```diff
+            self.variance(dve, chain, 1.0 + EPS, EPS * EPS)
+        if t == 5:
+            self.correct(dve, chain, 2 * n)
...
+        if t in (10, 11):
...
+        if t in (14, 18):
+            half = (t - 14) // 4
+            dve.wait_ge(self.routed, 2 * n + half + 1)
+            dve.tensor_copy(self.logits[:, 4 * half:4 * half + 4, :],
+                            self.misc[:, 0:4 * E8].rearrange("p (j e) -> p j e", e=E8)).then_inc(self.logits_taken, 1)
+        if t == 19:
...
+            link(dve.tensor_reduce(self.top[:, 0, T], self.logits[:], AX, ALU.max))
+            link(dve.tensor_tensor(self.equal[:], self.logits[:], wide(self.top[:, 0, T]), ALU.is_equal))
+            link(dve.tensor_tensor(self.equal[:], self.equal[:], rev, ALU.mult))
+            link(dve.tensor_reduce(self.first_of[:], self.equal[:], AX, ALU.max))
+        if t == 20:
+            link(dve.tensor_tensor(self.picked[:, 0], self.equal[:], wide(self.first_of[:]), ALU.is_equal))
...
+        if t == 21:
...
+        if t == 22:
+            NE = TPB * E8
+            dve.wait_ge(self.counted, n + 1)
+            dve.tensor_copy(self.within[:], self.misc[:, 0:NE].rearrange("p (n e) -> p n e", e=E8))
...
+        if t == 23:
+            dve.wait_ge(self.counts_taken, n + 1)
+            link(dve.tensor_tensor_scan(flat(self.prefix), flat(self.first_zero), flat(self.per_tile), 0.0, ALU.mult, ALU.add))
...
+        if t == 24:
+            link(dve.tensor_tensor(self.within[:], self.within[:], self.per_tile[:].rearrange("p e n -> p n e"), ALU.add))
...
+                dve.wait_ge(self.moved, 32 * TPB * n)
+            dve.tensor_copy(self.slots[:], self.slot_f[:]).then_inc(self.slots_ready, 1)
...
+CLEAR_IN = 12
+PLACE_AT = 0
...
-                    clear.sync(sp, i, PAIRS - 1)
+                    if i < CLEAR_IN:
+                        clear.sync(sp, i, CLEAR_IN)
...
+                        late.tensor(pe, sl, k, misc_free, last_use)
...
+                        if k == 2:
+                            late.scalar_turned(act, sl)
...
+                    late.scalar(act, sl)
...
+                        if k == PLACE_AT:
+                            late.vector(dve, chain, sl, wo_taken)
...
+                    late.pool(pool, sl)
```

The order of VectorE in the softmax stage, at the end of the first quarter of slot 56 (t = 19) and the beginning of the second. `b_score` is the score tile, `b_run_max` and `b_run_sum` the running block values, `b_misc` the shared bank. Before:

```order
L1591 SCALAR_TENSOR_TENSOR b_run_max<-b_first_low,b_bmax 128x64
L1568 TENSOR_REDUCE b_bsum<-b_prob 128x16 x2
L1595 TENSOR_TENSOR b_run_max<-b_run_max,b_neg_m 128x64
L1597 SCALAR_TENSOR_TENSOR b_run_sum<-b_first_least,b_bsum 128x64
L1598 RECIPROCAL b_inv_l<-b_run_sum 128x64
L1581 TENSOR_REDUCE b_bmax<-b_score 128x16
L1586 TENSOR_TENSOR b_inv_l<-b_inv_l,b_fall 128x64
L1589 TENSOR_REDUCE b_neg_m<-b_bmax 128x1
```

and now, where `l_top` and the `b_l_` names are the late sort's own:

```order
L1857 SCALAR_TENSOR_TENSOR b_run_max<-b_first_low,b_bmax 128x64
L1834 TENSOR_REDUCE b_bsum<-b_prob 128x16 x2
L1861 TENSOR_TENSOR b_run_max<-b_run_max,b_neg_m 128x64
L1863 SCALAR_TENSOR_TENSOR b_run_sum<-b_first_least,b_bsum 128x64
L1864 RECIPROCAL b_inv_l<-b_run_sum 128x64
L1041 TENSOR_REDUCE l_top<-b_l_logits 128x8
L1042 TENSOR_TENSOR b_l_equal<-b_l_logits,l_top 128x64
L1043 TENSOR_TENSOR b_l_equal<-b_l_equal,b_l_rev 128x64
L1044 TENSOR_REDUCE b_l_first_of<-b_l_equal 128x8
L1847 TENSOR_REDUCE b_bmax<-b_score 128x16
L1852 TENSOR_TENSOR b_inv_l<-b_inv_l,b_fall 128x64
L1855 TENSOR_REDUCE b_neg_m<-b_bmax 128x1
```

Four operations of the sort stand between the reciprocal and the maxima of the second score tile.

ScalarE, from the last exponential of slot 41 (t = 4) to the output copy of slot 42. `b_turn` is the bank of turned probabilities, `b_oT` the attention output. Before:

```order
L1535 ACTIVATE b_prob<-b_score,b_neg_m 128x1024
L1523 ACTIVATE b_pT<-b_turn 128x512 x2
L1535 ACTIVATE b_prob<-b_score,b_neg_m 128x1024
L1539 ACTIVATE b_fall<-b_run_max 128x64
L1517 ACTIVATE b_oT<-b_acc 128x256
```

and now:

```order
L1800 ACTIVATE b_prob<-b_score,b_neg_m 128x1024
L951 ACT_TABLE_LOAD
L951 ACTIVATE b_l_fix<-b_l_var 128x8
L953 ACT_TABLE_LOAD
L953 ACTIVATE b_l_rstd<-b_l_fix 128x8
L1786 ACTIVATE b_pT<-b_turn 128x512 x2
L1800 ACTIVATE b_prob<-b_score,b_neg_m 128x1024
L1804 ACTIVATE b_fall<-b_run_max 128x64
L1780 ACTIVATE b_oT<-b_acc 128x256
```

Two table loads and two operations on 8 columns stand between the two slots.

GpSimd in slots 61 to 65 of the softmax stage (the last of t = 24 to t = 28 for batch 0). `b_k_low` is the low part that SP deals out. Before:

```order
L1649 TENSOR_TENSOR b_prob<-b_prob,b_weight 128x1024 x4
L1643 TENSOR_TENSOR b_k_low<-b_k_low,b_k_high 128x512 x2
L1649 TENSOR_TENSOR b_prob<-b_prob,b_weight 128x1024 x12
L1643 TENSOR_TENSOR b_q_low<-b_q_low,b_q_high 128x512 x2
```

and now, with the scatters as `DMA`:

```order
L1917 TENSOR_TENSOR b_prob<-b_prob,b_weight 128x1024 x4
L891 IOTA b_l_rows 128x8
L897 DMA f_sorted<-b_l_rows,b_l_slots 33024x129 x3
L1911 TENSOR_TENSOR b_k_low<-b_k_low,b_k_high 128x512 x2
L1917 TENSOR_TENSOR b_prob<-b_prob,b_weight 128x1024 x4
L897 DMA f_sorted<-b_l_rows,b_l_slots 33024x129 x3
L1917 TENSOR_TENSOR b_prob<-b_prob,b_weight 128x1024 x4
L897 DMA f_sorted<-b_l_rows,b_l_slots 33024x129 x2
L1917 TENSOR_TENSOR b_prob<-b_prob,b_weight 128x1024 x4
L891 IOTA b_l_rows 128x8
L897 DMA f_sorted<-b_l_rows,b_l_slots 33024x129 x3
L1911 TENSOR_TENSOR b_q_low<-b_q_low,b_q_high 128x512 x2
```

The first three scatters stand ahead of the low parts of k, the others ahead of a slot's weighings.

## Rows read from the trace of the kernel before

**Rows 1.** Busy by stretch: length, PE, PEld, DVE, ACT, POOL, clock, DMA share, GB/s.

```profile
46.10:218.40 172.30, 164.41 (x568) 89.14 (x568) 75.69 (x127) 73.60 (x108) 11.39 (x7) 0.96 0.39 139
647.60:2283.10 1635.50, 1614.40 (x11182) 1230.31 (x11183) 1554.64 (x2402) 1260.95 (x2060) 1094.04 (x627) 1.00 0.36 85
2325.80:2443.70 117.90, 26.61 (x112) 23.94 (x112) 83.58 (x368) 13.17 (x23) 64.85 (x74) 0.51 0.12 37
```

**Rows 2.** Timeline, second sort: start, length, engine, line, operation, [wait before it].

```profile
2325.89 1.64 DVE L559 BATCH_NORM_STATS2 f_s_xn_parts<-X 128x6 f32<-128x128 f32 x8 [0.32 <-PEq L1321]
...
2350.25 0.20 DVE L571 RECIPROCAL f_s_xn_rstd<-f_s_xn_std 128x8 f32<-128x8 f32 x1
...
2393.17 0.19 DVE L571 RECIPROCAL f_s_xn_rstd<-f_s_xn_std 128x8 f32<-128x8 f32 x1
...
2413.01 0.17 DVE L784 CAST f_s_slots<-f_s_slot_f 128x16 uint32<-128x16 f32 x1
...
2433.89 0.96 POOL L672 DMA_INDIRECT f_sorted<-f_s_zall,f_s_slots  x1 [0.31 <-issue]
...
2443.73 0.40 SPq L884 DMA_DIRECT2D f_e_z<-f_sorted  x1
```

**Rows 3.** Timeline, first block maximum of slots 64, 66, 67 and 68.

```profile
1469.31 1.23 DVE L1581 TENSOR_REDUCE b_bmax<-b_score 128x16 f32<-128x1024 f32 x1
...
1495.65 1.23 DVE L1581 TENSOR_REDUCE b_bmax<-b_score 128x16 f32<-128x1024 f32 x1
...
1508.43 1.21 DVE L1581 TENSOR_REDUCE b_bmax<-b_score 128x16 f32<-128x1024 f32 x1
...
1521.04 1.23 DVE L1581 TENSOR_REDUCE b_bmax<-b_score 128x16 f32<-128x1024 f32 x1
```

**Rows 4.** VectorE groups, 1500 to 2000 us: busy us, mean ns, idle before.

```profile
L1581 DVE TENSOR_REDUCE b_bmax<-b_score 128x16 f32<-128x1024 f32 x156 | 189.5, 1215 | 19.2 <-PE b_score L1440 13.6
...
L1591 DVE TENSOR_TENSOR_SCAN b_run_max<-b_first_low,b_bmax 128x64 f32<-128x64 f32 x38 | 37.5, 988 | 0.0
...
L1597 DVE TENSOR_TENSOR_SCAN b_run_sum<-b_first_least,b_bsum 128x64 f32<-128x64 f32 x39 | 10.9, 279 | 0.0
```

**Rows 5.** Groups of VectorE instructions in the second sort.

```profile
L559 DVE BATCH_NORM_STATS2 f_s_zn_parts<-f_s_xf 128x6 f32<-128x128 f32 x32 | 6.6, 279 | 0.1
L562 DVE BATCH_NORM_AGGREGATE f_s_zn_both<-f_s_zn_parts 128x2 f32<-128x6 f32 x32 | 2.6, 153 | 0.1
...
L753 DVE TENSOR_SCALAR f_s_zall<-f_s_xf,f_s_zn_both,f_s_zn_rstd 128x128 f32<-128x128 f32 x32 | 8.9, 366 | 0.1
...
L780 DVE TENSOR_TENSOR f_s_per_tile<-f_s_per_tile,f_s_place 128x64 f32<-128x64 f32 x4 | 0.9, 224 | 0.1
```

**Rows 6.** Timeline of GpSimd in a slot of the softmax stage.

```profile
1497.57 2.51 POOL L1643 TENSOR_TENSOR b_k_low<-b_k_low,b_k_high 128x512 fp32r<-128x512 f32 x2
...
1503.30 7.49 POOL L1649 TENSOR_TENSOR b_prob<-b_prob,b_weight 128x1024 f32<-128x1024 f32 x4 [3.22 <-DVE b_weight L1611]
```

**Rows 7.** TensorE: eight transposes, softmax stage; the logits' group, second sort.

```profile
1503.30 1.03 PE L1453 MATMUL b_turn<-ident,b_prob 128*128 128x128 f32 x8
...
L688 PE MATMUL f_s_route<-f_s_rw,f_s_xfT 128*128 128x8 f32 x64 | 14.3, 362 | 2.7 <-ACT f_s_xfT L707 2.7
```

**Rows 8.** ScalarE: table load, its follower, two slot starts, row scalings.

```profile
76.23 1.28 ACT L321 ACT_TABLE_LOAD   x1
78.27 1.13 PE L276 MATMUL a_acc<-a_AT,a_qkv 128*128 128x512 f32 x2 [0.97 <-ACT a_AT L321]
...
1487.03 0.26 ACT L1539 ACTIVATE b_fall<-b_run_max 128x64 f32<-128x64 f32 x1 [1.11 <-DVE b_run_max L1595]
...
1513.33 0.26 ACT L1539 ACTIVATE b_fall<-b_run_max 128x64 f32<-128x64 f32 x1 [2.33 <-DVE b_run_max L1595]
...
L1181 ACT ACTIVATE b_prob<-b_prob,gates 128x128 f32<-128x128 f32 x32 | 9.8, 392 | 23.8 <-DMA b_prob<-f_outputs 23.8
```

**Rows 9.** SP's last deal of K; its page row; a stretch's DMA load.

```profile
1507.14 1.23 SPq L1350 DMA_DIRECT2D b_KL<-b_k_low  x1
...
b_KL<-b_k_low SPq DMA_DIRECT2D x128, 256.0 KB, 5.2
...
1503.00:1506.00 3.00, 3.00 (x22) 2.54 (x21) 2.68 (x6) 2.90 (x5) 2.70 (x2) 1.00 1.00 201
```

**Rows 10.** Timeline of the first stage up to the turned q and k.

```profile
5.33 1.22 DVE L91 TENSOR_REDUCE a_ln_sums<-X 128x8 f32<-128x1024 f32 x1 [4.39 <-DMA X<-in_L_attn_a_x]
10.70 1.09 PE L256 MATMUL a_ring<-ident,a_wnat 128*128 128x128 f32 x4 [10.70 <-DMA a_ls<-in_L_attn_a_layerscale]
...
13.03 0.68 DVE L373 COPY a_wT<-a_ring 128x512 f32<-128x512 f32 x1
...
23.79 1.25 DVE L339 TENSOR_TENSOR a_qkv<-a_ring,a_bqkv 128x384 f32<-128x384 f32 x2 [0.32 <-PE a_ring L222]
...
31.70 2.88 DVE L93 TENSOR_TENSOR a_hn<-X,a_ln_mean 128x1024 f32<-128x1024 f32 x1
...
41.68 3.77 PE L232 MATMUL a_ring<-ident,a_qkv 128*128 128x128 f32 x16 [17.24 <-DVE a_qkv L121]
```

-=-=-=-=-

■ Exercise brief ■
Could you copy every line from the records that has "operations" in it?

■ Solved problem ■
Four operations of the sort stand between the reciprocal and the maxima of the second score tile.
Two table loads and two operations on 8 columns stand between the two slots.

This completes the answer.